Enrique Segoviano el histórico director de la serie ha afirmado que dicha información sobre el padre del Chavo del 8 se iba a dar en el último capítulo del programa, pero no pudo ser grabado por las diferencias entre el elenco del programa; quedando sólo en el texto.

La noticia inesperada ha conmocionado a algunos de los fanáticos del programa.
la vecindad.

Segoviano sostuvo que en el texto, Don Ramón le declaraba al Profesor Jirafales que había conocido a la madre del niño, agregando haber tenido algo con ella. Este encuentro habría dado como fruto el nacimiento del personaje interpretado por Roberto Gómez Bolaños.

Con esto la historia daría un giro radical pese a haber terminado hace décadas, considerando que el Chavo y la Chilindrina habrían sido hermanos a pesar de que durante toda la historia se presentaron como amigos. De hecho, en más de una ocasión, la niña manifestó estar enamorada del niño.

Roberto Gómez Bolaños antes de fallecer reveló algunos detalles del a vida del “Chavito” en su libro titulado “El diario del Chavo”. Algunos pasajes del libro hablan un poco de los padres de Rodolfo Pietro Filiberto Raffaelo Guglielmi, nombre real del Chavo. Que coincide con el nombre de Rodolfo Valentino el primer latin lover de Hollywood.

Chavo del 8 no era huérfano, si tenía papá

Sobre su padre, dice: “Yo antes pensaba que nunca había tenido un papá, pero luego mis amigos me explicaron que eso no era posible, que todos los que nacen es porque antes su papá se acostó con su mamá. Lo que pasó fue que yo no conocí a mi papá. O sea que nomás se acostó y se fue”.
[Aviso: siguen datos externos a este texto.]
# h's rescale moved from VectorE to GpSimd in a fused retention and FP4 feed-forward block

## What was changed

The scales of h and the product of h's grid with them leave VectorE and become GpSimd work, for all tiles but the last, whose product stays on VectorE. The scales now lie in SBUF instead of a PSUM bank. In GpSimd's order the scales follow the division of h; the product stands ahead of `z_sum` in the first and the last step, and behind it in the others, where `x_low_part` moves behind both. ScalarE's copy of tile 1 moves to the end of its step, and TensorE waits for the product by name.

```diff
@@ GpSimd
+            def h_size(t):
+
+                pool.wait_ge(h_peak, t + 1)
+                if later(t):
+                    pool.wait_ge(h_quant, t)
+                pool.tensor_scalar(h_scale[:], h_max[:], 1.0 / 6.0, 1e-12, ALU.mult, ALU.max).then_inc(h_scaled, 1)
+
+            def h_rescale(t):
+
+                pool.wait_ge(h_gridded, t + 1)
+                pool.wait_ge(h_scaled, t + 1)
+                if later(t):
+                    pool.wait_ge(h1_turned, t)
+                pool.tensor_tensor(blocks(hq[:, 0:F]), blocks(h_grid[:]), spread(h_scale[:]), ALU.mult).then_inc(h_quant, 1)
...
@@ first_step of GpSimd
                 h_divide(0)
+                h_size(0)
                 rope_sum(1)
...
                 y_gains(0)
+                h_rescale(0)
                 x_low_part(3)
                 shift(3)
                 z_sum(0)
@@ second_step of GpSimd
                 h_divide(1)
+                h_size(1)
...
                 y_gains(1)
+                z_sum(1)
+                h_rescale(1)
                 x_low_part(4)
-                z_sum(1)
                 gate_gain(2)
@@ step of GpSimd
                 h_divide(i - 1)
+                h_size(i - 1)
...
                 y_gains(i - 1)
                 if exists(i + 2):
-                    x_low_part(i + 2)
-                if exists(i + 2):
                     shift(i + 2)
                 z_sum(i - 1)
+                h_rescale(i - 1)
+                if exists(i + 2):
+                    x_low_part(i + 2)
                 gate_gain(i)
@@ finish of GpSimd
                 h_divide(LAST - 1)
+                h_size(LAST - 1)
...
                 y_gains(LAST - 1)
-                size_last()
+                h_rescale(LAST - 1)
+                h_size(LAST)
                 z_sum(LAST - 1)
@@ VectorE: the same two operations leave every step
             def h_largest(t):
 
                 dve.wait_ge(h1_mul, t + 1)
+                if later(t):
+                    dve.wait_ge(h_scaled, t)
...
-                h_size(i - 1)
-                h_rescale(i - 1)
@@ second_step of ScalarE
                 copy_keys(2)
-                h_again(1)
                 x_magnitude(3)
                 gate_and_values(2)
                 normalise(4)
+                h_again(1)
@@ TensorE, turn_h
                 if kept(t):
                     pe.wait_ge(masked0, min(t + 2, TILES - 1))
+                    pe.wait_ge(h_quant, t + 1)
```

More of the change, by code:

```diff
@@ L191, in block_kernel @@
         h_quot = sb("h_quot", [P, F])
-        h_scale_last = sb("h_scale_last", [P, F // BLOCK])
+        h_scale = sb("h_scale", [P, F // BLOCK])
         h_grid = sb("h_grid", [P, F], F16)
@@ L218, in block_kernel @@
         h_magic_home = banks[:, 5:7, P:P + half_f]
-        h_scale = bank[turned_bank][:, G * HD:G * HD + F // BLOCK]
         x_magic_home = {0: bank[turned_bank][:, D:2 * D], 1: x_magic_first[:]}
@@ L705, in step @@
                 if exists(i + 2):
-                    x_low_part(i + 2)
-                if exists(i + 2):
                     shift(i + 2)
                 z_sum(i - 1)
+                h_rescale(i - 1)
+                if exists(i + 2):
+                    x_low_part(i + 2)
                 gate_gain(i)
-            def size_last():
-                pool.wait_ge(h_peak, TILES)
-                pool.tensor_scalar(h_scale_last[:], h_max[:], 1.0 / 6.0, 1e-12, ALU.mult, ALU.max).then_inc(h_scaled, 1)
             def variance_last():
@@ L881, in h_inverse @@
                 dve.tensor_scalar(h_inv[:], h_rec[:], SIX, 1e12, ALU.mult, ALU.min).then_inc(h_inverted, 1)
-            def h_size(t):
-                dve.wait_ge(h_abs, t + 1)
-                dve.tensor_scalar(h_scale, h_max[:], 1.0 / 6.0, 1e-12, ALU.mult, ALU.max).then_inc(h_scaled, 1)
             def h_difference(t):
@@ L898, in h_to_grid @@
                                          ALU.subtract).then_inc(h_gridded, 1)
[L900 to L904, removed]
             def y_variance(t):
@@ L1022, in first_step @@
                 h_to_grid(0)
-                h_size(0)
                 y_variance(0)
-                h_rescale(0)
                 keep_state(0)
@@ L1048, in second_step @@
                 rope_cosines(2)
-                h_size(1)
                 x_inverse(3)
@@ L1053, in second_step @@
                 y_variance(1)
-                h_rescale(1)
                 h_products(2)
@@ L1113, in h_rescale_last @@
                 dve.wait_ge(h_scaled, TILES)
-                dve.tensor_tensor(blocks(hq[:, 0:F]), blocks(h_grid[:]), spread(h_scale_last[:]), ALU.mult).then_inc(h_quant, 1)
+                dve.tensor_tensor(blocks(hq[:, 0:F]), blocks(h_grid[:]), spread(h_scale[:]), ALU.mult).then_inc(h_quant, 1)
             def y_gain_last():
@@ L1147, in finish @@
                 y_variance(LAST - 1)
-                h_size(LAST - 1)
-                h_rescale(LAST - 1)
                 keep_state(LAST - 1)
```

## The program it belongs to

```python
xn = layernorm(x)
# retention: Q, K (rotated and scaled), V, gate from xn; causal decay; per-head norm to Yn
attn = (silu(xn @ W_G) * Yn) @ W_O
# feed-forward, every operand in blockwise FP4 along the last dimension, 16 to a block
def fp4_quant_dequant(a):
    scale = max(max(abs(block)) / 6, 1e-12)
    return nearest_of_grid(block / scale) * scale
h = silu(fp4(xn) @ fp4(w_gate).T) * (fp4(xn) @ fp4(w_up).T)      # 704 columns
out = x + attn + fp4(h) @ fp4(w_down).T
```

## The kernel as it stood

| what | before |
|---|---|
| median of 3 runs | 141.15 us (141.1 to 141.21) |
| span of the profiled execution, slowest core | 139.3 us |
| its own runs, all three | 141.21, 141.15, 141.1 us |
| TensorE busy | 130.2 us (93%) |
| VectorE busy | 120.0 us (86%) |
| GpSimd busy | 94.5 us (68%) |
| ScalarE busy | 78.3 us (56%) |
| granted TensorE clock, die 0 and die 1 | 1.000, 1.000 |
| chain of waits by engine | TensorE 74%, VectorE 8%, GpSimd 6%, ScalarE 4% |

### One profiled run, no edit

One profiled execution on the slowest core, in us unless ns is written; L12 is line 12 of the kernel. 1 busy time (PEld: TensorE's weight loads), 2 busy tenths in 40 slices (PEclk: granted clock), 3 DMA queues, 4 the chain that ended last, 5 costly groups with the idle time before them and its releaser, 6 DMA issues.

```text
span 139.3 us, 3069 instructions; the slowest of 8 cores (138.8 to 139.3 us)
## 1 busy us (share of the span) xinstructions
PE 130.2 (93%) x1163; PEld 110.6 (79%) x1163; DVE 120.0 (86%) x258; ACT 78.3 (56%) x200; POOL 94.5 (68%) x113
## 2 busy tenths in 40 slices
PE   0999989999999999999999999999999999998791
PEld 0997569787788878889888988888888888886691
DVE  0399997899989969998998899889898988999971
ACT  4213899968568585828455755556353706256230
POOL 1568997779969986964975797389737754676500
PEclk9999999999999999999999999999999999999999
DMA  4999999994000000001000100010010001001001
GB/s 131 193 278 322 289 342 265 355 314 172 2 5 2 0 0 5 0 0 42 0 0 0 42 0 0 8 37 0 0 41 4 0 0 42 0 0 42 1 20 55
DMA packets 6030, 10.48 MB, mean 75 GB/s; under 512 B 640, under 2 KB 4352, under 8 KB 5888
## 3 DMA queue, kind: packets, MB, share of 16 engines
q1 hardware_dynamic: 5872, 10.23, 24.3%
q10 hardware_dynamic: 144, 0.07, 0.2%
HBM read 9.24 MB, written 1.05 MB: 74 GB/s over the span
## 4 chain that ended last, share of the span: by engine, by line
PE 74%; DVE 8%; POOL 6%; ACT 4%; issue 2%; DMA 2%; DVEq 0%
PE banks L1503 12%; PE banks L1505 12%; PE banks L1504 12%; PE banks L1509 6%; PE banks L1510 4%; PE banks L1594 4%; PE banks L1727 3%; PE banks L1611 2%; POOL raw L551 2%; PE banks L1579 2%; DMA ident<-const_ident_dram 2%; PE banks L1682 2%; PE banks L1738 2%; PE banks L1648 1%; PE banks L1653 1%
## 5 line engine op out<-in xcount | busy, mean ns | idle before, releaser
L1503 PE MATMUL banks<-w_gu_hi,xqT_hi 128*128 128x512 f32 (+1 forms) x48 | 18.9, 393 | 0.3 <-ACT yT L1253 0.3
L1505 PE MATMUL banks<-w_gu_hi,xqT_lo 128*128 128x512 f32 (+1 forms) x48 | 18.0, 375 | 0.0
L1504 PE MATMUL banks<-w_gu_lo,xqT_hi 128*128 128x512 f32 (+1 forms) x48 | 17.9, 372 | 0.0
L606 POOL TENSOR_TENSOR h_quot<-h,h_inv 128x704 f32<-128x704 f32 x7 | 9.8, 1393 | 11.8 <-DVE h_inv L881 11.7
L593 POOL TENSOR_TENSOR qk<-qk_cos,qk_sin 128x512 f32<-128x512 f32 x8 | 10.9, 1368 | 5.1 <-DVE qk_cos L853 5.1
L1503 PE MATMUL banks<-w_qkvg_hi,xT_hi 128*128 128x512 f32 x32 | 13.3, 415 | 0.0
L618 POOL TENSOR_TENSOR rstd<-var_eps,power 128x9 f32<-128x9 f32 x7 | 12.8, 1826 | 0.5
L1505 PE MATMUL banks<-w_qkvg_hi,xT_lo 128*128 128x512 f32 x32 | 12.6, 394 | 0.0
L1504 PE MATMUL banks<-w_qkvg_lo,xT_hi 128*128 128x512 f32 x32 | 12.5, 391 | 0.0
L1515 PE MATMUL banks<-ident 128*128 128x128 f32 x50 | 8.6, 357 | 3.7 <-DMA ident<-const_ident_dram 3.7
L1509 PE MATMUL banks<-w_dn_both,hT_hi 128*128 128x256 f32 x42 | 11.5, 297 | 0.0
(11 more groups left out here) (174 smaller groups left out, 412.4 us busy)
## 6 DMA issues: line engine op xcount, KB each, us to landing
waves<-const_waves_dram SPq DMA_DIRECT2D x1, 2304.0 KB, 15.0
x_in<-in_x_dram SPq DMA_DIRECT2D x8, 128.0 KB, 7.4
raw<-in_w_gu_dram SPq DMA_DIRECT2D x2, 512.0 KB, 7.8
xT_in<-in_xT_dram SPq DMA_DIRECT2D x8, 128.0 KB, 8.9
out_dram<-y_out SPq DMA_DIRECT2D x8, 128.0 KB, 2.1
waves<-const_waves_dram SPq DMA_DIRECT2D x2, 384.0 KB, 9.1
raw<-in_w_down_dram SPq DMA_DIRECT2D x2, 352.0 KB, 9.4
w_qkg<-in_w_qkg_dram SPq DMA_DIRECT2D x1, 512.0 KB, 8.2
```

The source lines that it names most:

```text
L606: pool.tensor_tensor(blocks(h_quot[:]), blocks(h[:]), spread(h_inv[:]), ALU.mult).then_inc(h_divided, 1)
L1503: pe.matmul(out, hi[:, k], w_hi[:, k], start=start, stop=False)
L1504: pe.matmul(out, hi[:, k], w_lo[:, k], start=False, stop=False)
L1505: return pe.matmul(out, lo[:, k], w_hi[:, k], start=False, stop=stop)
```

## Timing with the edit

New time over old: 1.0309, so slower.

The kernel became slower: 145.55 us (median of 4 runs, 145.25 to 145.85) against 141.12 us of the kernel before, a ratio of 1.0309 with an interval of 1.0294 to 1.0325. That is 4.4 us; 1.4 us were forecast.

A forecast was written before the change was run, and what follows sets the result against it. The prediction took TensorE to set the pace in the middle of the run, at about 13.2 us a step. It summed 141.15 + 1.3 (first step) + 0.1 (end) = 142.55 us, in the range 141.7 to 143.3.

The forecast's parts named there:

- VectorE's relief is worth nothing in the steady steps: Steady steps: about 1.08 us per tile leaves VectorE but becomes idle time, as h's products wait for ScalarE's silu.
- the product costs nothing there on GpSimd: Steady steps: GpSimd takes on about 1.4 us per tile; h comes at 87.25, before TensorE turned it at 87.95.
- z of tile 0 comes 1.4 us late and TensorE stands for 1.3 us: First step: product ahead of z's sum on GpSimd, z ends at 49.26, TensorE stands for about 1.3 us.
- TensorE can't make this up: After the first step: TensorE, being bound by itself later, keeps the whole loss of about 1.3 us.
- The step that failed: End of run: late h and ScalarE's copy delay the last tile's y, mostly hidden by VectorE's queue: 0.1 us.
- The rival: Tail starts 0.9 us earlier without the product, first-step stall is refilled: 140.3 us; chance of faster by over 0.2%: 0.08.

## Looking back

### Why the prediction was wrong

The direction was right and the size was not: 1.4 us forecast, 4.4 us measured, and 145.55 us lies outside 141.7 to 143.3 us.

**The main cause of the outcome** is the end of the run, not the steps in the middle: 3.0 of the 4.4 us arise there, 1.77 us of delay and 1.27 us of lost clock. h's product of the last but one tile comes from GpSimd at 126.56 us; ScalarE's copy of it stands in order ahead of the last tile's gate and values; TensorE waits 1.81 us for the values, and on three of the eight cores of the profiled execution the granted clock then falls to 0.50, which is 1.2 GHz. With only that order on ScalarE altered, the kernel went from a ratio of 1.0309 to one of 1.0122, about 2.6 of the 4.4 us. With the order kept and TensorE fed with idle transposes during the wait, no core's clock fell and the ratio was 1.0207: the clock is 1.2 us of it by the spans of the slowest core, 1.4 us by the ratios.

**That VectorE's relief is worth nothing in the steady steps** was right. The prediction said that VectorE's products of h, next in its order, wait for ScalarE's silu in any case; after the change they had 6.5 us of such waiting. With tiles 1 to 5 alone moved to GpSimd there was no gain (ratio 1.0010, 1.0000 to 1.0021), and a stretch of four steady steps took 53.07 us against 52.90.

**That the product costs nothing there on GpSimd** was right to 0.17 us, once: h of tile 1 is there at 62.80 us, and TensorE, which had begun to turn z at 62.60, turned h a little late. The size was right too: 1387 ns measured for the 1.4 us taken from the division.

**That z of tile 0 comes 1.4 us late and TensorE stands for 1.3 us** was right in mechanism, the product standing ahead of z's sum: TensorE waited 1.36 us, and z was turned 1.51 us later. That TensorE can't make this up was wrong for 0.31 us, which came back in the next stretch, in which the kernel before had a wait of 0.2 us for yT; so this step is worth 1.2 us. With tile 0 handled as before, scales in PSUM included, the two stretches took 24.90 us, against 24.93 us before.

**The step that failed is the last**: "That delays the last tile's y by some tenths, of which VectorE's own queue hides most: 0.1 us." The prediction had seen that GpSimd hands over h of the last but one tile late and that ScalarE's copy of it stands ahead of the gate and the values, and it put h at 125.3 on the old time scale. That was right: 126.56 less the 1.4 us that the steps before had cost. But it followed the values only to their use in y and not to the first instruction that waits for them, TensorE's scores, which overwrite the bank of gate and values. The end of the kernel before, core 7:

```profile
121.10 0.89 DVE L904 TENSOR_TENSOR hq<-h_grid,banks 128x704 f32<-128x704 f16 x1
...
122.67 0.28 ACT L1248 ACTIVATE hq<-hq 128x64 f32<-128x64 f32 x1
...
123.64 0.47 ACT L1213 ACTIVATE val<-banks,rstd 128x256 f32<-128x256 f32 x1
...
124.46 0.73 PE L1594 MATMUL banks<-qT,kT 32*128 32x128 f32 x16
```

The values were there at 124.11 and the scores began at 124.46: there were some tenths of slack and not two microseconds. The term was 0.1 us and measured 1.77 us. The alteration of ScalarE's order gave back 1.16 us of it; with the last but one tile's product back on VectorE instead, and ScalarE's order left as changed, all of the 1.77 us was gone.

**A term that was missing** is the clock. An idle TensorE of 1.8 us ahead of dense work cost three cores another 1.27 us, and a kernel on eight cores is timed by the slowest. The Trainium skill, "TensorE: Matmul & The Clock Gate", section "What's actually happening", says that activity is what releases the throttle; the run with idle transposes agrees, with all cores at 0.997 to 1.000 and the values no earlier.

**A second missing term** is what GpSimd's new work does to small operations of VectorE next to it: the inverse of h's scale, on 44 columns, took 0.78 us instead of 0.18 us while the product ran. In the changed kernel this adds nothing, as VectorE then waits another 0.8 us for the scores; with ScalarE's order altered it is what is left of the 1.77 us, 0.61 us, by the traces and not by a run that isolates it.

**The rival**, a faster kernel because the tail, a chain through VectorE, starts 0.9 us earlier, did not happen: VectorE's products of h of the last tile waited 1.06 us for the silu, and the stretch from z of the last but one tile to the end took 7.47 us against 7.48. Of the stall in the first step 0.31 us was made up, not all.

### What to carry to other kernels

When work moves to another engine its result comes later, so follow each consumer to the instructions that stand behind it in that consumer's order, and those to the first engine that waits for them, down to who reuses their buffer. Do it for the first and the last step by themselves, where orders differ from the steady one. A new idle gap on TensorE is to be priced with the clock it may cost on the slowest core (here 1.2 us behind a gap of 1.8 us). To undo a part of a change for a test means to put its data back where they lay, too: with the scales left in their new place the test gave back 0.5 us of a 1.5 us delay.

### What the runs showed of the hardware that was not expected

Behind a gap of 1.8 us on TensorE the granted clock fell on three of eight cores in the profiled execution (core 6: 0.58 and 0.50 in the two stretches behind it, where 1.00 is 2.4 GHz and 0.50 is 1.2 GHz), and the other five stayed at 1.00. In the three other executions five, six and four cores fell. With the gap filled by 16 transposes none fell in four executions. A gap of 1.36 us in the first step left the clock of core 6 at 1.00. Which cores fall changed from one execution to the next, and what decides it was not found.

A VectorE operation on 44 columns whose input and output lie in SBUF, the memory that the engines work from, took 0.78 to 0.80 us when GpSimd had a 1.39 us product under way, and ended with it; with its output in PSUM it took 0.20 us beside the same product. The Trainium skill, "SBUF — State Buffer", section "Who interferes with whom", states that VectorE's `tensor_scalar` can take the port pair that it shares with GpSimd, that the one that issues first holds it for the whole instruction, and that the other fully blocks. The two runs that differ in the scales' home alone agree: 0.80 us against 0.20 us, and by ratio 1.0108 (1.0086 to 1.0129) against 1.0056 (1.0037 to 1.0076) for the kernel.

Sobre su madre, el Chavo dice: “Conocí a mi mamá, pero nomás tantito. Como ella tenía que trabajar, todos los días me llevaba a una casa que se llamaba guardería, y ahí me la pasaba yo hasta que mi mamá regresaba después a recogerme (…) Un día no pasó a recogerme. Y los demás días tampoco”.

También relata su estancia en un orfanato, donde no estuvo muy contento: “La encargada principal era la señora Martina, la cual siempre estaba de mal humor y les pegaba a todos los niños. A mí una vez me sacó sangre de la nariz y luego se enojó porque manché mi ropa con la sangre”, narra el Chavo.

Luego de ese pasaje en el orfanato pudo escapar y vivir en la calle, viviendo peligros como cualquier persona que vive en la calle y cuando un amigo de El Chavo murió, lloró mucho y es por eso que se escondía en un barril.

Se ignora quiénes fueron sus padres, cuándo llegó, de dónde vino. Se sabe, en cambio, que no tiene juguetes. Y que casi nunca desayuna. No obstante, en muchas ocasiones el personaje da muestras de optimismo

Quizá porque en el fondo sabe, como lo ha dicho su autor, que posee el más valioso de los dones: la vida.

¿Te hubiera gustado ver el capítulo final?